Направили специальную комиссию в Париж — просить об увеличении поставок. Но партнеры по «Антант кордиаль» (сердечному согласию) воевали и сами, больше 15 процентов выпускаемых машин давать не собирались. Комиссию возглавлял полковник (к тому времени) Ульянин. Образованный, безукоризненно честный, Сергей Александрович в практических, коммерческих вопросах был наивен и ребячески доверчив. К выгодному дельцу тотчас поналипли темноватые маклеры, над которыми возвышался не одним ростом (недаром прозван был «макароной»), но и репутацией крупного авантюриста, взяточника и взяткодателя Фланден. В будущем он обнаружится в окружении Петена. И вместо того чтобы торопить, теребить поставщиков военных аэропланов, первым делом подписали заказ поистине грандиозный — на дирижабль, превосходивший размерами «цеппелины». Флаг к нему сшили. К постройке не приступали. Аванс испарился.
Доставка готовой продукции на русский театр военных действий производилась единственно возможным морским путем. Но транспорты, следовавшие в Архангельск, почти беспрерывно подвергались нападению вражеских субмарин. Это было, к сожалению, легко объяснимо — в Петербурге засели шпионы.
От Архангельска до узловой станции Вологда вела однопутная узкоколейка с убогой пропускной способностью.
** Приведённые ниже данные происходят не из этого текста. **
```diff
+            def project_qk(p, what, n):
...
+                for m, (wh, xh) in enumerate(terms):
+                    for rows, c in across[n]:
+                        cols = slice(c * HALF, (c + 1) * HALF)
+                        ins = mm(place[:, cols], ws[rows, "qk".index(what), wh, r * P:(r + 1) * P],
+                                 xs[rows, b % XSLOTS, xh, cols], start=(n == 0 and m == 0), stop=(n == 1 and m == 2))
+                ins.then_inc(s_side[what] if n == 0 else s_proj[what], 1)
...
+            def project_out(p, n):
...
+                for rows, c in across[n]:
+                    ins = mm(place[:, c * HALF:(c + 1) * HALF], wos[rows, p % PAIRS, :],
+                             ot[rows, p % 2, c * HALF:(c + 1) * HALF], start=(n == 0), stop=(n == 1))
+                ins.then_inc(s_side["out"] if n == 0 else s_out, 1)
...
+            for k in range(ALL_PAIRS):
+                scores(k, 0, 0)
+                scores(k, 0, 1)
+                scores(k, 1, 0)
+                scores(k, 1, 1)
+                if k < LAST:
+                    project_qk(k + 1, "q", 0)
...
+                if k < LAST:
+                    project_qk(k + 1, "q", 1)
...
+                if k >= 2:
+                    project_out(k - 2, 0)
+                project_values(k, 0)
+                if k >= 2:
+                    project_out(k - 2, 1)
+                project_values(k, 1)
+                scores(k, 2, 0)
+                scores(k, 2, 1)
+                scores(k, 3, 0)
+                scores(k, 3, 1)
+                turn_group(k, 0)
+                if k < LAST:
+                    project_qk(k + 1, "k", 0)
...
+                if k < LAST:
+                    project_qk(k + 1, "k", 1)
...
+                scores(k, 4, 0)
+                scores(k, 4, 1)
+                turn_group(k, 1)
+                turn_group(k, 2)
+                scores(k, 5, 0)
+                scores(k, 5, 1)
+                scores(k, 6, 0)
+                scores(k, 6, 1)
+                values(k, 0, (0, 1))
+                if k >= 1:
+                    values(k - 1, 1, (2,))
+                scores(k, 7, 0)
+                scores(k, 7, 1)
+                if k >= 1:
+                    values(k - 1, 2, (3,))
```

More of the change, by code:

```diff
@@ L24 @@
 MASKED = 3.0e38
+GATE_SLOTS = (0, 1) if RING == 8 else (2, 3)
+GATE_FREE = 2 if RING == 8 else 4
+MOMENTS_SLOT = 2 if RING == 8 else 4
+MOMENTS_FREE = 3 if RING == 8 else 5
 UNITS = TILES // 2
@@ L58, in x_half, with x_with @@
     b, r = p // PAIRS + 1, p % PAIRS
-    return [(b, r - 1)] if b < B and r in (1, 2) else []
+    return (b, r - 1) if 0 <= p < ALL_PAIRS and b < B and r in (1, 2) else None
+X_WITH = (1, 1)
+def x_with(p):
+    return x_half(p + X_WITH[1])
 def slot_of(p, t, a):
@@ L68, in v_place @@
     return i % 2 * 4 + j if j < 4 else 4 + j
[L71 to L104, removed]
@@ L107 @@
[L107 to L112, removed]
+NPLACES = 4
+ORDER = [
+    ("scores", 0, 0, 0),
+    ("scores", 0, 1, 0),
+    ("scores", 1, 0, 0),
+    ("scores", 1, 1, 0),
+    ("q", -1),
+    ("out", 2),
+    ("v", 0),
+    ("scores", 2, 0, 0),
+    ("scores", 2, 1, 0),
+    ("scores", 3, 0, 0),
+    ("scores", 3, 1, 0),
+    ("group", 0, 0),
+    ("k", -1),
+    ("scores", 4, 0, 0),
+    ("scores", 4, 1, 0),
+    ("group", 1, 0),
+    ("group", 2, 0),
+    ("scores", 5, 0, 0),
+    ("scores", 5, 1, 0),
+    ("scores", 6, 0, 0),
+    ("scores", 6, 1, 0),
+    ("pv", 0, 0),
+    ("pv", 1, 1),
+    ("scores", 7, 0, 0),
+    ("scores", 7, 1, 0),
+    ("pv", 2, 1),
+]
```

Выгруженные ящики (а для каждого аппарата их требовалось три) в ожидании отправки громоздились один на другой в два — три этажа и лежали месяцами, порой до года, под дождем и снегом. Приходя, естественно, в негодность. В 1916 году французы рассказывали русскому военному агенту в Париже А. А. Игнатьеву, что в Архангельске они ездили на санях по обледенелым горам из ящиков, отправленных в 1915–м. Имеются данные, что из импортной боевой техники до фронта дошло не более трети.